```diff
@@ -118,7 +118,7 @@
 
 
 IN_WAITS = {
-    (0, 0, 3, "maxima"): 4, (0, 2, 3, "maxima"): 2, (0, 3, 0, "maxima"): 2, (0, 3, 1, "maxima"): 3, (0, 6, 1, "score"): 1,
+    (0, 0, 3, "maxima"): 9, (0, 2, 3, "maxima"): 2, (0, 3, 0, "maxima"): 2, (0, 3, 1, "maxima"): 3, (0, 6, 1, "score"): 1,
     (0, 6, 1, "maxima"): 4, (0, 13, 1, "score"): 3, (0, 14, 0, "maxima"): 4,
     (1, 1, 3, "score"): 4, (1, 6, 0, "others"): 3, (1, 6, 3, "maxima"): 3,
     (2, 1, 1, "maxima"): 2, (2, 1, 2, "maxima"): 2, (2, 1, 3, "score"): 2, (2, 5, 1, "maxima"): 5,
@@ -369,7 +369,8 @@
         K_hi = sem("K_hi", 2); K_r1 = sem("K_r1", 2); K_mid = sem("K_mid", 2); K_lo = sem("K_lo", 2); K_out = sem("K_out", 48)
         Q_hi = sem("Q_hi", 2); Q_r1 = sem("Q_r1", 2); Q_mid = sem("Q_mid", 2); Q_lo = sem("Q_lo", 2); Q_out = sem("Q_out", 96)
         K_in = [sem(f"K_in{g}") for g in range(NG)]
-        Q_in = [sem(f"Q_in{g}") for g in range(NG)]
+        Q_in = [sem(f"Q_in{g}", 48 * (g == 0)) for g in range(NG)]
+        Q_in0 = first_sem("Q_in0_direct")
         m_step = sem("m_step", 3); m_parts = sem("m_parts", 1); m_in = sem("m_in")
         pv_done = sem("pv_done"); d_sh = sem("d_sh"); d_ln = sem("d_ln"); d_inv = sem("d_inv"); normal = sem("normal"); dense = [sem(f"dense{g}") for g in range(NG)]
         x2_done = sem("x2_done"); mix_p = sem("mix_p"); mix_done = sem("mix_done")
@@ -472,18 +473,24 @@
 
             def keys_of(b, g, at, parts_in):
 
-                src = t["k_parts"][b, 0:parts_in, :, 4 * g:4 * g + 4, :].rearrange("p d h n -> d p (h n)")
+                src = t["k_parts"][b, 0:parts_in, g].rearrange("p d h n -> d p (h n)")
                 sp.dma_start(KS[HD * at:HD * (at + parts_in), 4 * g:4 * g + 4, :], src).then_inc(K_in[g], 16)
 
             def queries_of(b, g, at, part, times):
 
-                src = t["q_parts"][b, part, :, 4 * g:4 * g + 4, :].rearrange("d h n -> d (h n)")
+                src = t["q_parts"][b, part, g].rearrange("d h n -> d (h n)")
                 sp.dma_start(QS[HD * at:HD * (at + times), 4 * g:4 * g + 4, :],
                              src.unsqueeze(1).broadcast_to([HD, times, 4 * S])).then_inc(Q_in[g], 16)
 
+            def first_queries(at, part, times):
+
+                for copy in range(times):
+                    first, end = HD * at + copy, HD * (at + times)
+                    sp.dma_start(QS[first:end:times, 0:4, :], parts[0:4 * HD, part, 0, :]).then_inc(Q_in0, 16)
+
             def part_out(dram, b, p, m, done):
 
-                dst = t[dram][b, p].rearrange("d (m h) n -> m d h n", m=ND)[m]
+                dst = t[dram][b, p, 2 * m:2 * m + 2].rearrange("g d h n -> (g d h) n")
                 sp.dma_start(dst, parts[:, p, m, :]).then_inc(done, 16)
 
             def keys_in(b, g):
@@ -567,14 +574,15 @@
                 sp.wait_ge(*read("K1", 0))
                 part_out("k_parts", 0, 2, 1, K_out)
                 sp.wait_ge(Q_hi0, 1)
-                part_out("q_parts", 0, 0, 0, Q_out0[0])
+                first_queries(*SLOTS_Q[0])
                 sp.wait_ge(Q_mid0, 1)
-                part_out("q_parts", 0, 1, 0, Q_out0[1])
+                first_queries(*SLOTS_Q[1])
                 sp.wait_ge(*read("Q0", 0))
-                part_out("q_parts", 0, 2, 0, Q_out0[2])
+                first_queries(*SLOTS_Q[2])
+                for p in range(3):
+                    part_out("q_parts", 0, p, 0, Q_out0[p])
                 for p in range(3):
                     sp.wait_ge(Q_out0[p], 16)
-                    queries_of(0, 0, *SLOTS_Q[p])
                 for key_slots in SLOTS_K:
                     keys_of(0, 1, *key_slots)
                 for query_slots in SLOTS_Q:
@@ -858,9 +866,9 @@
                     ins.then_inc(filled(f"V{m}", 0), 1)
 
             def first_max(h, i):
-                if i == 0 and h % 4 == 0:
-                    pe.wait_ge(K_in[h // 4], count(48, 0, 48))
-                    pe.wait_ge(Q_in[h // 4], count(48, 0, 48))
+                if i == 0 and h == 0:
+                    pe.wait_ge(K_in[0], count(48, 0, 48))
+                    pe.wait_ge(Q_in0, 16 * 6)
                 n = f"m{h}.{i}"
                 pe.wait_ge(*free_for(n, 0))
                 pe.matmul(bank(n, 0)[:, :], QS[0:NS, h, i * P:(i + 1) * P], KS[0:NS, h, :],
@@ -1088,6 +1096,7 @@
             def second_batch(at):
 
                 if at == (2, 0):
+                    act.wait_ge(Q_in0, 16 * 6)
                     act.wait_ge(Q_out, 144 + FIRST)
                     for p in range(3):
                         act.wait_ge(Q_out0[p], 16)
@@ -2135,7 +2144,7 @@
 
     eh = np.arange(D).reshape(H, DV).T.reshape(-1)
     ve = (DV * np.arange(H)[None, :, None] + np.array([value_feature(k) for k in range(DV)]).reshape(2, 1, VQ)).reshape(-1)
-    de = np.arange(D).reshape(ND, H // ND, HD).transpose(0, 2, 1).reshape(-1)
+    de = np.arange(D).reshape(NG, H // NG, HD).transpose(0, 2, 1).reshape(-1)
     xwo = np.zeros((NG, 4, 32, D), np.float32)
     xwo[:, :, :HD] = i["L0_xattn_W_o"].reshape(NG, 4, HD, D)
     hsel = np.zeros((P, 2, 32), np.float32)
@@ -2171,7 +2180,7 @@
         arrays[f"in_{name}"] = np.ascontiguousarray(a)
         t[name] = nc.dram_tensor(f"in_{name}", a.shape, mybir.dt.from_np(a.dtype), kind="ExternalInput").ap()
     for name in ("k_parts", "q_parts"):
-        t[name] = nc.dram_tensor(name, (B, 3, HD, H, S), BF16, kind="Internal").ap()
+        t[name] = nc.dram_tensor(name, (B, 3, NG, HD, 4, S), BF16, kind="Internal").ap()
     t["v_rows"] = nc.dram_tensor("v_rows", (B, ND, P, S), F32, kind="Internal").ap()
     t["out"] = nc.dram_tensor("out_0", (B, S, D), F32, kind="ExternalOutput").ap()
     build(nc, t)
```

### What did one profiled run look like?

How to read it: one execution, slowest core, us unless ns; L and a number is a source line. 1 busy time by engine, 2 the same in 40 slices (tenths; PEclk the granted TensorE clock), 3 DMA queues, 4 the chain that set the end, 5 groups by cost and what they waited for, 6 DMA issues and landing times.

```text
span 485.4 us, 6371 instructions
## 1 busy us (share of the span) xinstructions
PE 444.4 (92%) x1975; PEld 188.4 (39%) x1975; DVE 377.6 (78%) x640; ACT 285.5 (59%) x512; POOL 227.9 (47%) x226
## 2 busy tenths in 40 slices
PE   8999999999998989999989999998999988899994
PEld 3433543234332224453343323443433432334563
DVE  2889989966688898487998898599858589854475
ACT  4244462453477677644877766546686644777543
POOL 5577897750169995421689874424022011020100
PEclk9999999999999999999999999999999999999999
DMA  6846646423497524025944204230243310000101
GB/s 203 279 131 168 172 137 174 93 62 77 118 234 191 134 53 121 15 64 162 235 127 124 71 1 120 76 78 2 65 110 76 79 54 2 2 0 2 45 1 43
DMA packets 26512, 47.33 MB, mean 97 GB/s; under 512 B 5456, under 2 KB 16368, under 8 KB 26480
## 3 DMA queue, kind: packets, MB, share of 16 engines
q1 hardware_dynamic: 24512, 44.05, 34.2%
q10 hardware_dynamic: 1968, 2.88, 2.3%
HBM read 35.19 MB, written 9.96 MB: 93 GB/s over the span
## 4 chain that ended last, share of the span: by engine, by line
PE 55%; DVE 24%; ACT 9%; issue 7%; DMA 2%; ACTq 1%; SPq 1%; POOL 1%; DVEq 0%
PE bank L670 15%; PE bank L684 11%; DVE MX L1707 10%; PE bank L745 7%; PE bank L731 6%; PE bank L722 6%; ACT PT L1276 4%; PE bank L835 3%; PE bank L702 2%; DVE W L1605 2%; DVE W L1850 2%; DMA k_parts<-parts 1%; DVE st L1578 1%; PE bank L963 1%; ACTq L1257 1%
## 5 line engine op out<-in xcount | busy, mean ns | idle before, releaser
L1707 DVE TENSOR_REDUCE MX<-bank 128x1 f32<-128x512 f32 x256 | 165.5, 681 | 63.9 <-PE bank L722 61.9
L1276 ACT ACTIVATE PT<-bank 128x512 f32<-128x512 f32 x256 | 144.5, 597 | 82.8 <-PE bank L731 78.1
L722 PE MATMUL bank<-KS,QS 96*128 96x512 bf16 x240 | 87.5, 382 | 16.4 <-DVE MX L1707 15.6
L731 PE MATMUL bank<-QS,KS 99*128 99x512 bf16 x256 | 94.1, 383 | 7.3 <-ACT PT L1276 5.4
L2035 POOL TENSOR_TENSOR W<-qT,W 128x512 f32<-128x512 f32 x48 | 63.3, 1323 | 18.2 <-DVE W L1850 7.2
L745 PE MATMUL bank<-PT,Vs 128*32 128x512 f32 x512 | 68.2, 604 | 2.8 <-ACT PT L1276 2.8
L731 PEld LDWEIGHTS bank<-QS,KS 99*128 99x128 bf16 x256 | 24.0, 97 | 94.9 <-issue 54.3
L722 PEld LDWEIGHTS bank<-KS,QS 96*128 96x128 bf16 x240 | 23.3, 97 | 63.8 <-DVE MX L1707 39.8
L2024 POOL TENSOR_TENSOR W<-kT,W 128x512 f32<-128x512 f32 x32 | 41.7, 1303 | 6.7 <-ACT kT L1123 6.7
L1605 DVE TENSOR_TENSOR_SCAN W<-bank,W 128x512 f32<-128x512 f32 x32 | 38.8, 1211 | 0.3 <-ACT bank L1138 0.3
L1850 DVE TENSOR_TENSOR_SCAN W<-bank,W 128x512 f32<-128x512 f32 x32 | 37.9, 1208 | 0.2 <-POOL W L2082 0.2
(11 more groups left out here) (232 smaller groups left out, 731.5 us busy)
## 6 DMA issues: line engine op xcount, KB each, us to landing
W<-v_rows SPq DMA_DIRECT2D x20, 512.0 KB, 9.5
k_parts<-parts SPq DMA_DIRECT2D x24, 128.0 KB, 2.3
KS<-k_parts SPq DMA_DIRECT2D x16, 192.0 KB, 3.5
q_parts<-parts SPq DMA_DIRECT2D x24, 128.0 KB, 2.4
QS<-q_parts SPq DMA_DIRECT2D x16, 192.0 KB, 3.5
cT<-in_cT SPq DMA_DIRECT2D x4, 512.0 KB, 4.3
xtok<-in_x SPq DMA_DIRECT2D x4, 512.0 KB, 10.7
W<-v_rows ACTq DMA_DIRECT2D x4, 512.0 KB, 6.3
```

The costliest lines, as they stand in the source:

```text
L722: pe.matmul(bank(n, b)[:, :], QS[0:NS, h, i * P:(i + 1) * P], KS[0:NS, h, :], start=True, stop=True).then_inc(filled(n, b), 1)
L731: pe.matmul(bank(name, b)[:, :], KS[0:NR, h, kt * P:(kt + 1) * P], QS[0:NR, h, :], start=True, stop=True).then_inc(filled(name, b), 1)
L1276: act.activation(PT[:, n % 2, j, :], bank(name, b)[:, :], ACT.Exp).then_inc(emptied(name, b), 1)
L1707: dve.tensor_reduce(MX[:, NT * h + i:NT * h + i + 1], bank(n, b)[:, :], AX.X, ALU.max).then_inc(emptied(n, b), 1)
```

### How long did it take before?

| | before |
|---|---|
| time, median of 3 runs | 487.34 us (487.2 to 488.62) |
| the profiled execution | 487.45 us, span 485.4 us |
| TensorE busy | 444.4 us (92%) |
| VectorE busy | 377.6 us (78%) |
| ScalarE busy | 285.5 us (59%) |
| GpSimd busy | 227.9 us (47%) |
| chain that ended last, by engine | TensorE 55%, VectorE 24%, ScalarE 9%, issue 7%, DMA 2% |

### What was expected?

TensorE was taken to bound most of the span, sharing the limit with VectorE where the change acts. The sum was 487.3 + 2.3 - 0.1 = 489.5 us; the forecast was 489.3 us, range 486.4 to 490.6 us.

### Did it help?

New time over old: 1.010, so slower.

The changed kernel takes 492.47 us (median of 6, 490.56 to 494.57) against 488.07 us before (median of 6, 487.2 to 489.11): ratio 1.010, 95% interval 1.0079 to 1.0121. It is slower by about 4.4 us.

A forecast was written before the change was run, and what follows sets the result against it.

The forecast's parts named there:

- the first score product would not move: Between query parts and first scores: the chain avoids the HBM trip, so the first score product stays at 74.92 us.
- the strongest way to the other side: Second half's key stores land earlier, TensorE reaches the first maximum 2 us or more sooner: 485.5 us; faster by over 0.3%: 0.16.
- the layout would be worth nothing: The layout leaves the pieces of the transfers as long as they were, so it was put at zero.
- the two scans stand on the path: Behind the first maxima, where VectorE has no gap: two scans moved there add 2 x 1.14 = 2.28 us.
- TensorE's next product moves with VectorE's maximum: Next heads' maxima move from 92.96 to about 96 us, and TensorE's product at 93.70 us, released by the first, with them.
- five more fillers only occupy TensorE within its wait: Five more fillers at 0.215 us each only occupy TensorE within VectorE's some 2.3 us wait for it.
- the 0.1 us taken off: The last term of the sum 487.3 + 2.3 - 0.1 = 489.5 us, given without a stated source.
...
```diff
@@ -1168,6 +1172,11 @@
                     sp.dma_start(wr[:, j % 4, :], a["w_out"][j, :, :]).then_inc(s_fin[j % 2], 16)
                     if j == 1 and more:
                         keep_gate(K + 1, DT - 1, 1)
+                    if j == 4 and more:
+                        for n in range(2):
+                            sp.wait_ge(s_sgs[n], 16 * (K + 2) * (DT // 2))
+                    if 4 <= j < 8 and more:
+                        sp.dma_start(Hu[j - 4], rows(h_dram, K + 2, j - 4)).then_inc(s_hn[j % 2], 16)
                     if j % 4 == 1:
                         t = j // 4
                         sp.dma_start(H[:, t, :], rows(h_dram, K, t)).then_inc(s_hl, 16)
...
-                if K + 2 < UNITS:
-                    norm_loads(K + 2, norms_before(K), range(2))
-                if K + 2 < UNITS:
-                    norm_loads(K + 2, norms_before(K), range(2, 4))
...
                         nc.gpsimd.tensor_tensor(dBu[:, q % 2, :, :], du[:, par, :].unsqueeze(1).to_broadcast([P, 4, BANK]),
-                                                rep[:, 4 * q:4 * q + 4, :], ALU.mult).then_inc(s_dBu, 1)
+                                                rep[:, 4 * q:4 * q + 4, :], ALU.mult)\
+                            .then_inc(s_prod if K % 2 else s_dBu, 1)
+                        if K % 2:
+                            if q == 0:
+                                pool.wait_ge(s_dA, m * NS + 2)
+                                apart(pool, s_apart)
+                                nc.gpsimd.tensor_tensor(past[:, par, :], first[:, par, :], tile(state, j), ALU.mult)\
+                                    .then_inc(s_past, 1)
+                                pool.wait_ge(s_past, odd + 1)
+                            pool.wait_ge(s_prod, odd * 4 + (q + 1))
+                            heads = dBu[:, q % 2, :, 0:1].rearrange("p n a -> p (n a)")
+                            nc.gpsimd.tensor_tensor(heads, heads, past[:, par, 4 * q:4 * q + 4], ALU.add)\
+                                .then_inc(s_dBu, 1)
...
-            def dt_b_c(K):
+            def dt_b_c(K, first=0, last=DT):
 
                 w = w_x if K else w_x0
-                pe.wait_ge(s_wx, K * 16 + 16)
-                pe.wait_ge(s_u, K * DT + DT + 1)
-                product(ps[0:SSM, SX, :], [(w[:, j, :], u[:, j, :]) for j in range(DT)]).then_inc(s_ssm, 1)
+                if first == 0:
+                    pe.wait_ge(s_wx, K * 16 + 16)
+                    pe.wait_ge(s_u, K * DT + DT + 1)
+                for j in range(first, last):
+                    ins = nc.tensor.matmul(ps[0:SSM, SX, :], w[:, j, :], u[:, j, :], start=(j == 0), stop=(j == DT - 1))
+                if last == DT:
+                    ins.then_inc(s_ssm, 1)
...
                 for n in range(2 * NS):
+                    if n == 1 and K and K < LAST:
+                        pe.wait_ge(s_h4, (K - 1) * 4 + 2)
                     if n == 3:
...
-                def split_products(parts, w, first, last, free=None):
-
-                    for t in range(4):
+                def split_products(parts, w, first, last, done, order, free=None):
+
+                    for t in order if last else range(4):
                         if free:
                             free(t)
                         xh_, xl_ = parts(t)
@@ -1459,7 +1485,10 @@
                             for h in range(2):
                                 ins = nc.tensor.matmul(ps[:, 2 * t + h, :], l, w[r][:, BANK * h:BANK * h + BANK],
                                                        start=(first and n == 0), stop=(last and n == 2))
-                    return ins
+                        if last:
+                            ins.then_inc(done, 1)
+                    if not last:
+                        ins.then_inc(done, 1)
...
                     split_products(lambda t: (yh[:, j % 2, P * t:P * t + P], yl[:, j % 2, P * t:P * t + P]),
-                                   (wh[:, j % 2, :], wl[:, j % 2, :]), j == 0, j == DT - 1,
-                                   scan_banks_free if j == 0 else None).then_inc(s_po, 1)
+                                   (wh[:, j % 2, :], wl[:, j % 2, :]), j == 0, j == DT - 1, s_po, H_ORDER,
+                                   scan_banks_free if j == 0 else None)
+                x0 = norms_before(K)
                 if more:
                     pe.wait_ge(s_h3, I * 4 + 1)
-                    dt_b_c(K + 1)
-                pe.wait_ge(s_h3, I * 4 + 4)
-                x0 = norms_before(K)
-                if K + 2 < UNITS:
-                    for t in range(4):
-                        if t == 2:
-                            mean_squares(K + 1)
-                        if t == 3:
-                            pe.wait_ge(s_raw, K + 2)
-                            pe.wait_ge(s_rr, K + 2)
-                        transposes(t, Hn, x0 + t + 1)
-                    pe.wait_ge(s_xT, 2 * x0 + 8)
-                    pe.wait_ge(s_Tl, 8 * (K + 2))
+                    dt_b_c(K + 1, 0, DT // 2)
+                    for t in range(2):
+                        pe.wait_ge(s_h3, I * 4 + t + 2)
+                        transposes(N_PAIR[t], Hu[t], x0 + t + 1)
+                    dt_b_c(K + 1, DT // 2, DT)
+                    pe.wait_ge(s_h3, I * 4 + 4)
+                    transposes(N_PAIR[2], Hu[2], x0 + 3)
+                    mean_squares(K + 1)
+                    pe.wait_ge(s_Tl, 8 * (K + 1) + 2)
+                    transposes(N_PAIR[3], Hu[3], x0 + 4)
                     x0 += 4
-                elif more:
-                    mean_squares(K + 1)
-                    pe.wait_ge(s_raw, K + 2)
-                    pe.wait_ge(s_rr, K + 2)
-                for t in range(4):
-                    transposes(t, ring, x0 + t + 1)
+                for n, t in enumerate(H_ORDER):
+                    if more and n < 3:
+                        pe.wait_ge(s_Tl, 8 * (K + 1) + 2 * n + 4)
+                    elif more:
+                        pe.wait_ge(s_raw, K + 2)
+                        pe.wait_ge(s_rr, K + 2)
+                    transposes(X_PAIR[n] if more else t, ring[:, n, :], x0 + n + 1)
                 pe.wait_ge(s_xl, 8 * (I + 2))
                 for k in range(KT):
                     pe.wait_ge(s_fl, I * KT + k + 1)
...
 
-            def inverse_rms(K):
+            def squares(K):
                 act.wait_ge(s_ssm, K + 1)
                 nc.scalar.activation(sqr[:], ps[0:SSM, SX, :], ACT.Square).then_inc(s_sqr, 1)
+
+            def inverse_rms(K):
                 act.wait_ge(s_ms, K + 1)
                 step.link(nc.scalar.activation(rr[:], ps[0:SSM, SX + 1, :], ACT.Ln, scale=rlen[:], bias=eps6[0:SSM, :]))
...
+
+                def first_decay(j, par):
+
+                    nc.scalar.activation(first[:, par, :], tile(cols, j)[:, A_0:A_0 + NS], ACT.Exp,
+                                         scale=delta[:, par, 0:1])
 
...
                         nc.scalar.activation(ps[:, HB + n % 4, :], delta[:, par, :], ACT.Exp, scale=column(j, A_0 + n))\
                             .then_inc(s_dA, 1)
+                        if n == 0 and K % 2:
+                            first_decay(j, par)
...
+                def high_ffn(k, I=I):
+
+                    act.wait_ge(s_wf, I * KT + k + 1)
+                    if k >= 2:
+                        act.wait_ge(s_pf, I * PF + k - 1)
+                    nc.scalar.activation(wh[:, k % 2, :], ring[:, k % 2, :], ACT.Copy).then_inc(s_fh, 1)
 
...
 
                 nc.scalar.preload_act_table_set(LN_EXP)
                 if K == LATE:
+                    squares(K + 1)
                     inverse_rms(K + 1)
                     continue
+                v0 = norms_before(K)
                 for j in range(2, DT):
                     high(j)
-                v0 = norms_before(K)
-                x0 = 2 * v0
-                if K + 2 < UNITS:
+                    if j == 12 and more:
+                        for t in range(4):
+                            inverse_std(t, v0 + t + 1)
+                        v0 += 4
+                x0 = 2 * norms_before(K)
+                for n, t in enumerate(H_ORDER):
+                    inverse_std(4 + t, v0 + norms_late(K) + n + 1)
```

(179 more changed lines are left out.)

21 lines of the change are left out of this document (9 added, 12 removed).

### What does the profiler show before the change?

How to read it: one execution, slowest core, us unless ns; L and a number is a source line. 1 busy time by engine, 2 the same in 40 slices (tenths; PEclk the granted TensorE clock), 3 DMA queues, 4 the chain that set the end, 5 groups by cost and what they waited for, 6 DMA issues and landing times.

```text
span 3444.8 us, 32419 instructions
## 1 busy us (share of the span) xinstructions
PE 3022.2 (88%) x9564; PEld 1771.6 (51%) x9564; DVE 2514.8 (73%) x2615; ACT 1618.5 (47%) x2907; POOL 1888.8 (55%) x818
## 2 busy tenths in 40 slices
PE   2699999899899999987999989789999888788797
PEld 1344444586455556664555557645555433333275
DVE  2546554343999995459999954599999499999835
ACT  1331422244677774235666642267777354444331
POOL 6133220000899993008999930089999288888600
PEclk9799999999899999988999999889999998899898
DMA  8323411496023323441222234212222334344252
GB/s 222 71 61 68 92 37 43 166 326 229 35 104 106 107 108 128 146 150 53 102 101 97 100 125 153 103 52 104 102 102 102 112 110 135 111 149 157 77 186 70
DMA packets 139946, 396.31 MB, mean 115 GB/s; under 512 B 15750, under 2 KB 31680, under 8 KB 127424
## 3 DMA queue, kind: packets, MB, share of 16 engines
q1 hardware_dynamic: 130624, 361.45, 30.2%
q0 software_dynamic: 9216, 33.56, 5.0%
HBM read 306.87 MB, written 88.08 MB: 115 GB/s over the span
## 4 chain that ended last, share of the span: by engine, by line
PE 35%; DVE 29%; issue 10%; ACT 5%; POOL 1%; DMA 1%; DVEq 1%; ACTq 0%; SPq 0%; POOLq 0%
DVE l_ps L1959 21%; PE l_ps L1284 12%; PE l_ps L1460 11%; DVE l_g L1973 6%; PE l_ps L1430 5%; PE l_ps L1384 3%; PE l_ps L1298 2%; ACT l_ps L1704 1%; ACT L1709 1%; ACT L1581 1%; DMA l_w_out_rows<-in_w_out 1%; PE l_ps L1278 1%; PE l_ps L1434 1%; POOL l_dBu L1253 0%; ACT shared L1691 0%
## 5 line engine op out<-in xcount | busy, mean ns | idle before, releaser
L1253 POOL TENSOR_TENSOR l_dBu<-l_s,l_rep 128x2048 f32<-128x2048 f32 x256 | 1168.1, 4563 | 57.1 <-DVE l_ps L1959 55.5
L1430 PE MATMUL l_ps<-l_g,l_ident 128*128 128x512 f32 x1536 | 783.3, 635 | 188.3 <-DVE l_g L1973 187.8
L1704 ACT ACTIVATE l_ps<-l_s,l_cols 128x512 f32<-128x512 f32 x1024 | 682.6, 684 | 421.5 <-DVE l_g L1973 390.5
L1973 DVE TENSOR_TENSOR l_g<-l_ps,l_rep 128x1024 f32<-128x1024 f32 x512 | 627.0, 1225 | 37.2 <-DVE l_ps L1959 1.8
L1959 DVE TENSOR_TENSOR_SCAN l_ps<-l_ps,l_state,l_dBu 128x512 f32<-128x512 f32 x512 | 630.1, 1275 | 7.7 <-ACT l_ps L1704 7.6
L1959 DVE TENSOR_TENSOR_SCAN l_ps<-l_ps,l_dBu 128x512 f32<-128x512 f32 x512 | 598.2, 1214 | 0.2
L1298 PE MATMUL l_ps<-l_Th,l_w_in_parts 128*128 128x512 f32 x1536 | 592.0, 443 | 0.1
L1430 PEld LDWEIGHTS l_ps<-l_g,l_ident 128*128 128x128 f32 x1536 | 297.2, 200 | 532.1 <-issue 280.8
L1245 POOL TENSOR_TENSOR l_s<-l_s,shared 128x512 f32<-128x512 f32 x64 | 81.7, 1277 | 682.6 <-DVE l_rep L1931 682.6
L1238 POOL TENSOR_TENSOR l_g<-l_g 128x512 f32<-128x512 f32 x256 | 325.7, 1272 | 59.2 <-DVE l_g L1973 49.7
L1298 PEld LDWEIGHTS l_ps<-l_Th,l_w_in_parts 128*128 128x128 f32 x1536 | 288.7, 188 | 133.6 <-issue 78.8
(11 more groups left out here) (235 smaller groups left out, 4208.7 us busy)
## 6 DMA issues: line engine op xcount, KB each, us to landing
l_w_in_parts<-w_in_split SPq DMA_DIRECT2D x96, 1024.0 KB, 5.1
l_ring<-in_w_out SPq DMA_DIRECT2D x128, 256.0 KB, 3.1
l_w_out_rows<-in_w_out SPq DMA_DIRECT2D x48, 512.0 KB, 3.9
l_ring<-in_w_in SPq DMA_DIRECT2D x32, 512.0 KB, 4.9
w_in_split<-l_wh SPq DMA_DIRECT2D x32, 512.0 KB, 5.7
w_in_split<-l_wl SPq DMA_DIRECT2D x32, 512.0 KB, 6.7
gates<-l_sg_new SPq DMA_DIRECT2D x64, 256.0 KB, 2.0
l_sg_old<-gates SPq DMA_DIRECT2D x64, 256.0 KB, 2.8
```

The task: For the listing above, identify each line bearing "transposes".

Written solution:
-                        transposes(t, Hn, x0 + t + 1)
+                        transposes(N_PAIR[t], Hu[t], x0 + t + 1)
+                    transposes(N_PAIR[2], Hu[2], x0 + 3)
+                    transposes(N_PAIR[3], Hu[3], x0 + 4)
-                    transposes(t, ring, x0 + t + 1)
+                    transposes(X_PAIR[n] if more else t, ring[:, n, :], x0 + n + 1)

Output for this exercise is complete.